■ **AIM OF THE EXERCISE**
A word-for-word transcription of the records is required.

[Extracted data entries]
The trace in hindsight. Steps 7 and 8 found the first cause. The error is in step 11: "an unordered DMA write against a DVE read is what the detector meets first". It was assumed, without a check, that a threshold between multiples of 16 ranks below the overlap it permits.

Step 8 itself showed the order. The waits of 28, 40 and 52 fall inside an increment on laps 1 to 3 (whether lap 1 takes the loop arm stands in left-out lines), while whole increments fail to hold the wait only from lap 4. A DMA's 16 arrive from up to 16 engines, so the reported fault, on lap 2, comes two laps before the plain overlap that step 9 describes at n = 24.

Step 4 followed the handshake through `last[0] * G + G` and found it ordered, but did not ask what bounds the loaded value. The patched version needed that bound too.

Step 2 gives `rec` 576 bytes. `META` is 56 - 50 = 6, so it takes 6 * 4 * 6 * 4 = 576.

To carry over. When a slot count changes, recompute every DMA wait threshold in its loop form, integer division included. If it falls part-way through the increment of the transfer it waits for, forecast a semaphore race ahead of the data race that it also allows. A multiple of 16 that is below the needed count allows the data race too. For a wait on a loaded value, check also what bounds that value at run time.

■ **RESPONSE TO THE TASK**
The trace in hindsight. Steps 7 and 8 found the first cause. The error is in step 11: "an unordered DMA write against a DVE read is what the detector meets first". It was assumed, without a check, that a threshold between multiples of 16 ranks below the overlap it permits.

Step 8 itself showed the order. The waits of 28, 40 and 52 fall inside an increment on laps 1 to 3 (whether lap 1 takes the loop arm stands in left-out lines), while whole increments fail to hold the wait only from lap 4. A DMA's 16 arrive from up to 16 engines, so the reported fault, on lap 2, comes two laps before the plain overlap that step 9 describes at n = 24.

Step 4 followed the handshake through `last[0] * G + G` and found it ordered, but did not ask what bounds the loaded value. The patched version needed that bound too.

Step 2 gives `rec` 576 bytes. `META` is 56 - 50 = 6, so it takes 6 * 4 * 6 * 4 = 576.

To carry over. When a slot count changes, recompute every DMA wait threshold in its loop form, integer division included. If it falls part-way through the increment of the transfer it waits for, forecast a semaphore race ahead of the data race that it also allows. A multiple of 16 that is below the needed count allows the data race too. For a wait on a loaded value, check also what bounds that value at run time.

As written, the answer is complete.